The values of iron ranged from 0.45 mg/L (ward no. 7) to 3.67 mg/L (ward no. 4) and were beyond the WHO permissible limit of 0.3 mg/L. The values of manganese ranged from 0.45 mg/L (ward no. 7) to 5.99 mg/L (ward no. 16) and were beyond the WHO permissible limit of 0.2 mg/L. The levels of cadmium and lead were found to be constant at 0.0001 mg/L and 0.005 mg/L respectively, which were below the WHO permissible limit of 0.003 mg/L. The values of zinc ranged from 0.005 mg/L to 0.7 mg/L and were below the WHO permissible limit. Fecal coliform bacteria were found positive only in 10 wards (ward nos. 2, 3, 4, 9, 10, 11,14,15,20 and 21) constituting 45.45% of the total and ranging from 3 to 25 MPN/100 ml. The presence of total coliform in groundwater sources is an indication of fecal contamination and is responsible for most water borne diseases such as meningitis, cholera and diarrhea as well as morbidity and mortality among children including acute renal failure and haemolytic anaemia in adults.

CONCLUSION

The groundwater quality of Biratnagar, Nepal was assessed the pollutants levels in aquifer by evaluating the physicochemical and microbiological status. During the study, the value of groundwater temperature, pH, electrical conductivity (EC), dissolved oxygen (DO), bicarbonate (HCO3), total hardness (TH), phosphate (PO4-P), nitrate (NO3 -N), cadmium, zinc, and lead were found to be below the WHO guideline value whereas in some groundwater sources, elevated level of turbidity, free-carbondioxide, arsenic, iron, manganese and fecal coliform were recorded. On the basis of the results obtained on physico-chemical including heavy metals and microbiological variables of groundwaters, it has been concluded that the groundwater sources with elevated levels of turbidity, free-carbondioxide, arsenic, iron, manganese and faecal coliform are unsuitable for drinking and other domestic purposes before proper treatment. People using water from these contaminated sources for drinking and other domestic purposes are susceptible to water-borne diseases.

RECOMMENDATION

From the foregoing observations and discussions, it is evident that the quality of some evaluated groundwater sources in Biratnagar is unsuitable for drinking and domestic purposes. Therefore, it is strongly recommended to keep the groundwater sources at the safe distance from all the possible sources of contamination and to use for drinking only after proper treatments.

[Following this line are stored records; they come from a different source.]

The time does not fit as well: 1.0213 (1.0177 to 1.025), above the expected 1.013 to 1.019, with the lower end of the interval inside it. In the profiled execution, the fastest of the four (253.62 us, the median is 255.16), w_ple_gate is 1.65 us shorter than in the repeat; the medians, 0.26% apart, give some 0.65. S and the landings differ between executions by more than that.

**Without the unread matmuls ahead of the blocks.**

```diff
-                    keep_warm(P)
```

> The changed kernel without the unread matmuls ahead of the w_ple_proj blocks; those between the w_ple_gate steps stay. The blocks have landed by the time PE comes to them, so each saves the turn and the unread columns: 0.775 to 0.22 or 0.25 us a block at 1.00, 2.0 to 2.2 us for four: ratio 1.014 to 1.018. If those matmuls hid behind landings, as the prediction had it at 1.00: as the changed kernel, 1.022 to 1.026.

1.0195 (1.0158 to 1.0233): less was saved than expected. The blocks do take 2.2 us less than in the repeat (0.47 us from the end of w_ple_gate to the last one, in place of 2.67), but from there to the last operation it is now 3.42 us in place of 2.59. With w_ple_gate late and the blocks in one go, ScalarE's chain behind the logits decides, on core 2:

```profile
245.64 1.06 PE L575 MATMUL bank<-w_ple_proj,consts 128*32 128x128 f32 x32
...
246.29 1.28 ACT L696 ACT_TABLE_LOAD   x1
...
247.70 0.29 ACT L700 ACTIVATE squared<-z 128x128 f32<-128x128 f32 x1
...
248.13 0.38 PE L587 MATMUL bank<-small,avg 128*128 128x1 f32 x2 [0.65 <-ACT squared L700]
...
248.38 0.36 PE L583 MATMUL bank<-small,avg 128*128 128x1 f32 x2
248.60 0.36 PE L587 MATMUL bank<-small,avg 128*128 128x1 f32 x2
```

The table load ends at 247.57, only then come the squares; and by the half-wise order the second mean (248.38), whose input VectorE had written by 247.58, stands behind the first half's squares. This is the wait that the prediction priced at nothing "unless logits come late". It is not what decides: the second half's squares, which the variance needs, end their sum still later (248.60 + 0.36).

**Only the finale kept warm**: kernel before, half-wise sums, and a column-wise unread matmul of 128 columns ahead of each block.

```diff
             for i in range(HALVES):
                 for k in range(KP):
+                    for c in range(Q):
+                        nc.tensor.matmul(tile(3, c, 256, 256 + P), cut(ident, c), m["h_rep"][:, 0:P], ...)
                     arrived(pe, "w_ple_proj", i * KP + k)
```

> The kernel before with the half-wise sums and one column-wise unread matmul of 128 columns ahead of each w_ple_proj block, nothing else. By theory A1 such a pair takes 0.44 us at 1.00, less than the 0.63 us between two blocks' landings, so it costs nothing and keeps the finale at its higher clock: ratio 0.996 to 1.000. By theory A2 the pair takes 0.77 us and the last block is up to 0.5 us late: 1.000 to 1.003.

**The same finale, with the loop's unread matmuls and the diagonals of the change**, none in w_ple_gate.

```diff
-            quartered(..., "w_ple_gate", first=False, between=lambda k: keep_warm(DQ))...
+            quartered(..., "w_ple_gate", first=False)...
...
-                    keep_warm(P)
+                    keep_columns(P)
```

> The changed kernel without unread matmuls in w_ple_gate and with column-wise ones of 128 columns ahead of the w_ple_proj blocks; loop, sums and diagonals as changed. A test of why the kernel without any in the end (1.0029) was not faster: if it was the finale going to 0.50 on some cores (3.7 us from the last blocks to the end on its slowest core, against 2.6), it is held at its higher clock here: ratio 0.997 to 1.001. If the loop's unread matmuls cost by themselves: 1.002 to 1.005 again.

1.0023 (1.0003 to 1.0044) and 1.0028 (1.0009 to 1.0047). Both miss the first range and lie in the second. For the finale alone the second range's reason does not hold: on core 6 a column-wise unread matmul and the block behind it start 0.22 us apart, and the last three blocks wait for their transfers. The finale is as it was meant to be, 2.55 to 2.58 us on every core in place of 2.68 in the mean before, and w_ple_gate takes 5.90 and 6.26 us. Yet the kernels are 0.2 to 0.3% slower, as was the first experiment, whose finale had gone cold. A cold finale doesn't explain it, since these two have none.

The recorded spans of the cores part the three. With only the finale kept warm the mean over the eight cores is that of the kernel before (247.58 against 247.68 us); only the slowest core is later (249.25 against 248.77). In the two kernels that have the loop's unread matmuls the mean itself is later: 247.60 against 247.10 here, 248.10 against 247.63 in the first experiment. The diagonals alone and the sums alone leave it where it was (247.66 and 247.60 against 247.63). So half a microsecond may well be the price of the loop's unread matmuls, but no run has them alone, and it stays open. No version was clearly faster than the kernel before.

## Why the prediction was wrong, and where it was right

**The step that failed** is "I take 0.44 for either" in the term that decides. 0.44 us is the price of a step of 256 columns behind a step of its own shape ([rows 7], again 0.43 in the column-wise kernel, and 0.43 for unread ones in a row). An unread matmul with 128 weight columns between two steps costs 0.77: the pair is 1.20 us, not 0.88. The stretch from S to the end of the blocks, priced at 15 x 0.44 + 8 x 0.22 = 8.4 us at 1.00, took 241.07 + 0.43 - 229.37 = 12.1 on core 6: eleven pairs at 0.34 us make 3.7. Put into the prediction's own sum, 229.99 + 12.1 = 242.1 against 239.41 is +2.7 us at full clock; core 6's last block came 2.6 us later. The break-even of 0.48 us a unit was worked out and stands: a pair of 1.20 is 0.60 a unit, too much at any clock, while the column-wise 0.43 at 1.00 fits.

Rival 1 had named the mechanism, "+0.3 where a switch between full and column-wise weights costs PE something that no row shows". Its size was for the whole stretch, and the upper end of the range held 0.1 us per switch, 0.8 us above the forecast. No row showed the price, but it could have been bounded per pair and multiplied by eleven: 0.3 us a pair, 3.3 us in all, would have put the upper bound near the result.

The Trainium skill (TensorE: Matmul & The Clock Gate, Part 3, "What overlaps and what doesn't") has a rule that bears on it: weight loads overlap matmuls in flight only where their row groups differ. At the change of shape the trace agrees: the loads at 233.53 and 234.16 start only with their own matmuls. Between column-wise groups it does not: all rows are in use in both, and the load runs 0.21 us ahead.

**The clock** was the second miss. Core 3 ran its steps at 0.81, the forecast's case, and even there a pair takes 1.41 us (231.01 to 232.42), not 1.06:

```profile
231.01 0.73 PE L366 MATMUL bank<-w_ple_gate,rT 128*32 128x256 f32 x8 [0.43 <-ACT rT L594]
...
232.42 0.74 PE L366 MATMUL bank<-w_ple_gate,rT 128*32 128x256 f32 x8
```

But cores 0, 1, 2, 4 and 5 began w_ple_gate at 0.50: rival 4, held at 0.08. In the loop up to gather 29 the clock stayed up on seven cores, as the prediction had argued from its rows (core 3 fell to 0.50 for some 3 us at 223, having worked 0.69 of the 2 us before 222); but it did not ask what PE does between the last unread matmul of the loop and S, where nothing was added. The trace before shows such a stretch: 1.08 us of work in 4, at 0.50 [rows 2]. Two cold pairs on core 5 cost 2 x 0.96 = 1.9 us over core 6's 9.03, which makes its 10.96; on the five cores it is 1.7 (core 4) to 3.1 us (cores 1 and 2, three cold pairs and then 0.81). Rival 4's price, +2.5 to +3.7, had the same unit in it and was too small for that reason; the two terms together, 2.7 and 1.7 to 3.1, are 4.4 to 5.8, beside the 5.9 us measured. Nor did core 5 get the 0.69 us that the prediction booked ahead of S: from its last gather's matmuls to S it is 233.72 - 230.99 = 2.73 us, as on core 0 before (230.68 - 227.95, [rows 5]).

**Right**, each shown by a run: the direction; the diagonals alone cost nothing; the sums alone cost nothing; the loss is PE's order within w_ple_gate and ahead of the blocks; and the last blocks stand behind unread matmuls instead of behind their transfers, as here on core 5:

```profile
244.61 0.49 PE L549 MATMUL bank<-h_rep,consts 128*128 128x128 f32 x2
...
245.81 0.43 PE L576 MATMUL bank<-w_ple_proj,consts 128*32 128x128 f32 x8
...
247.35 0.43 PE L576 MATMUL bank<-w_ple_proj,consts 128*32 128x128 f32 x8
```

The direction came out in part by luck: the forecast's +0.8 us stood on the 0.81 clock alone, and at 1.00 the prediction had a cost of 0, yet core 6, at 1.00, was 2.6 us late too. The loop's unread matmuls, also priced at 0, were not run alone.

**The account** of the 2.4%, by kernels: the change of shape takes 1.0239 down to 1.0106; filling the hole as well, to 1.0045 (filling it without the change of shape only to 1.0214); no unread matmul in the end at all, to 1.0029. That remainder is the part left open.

Hence for the welfare of the present population in and around the study area, the following suggestions are made to improve the quality of potable water.

  • Public awareness should be developed regarding the danger of arsenic in drinking water, the necessity of arsenic removal, role of better nutrition and available safe-water options.

  • Effluents of domestic, health posts and small-scale industries should be discharged into nearby rivers after conventional treatment.

  • The areas which were highly contaminated should switch on to alternate sources

  • Hand pump, shallow tube well and deep tube well should be located at a safe distance from all possible sources of contamination.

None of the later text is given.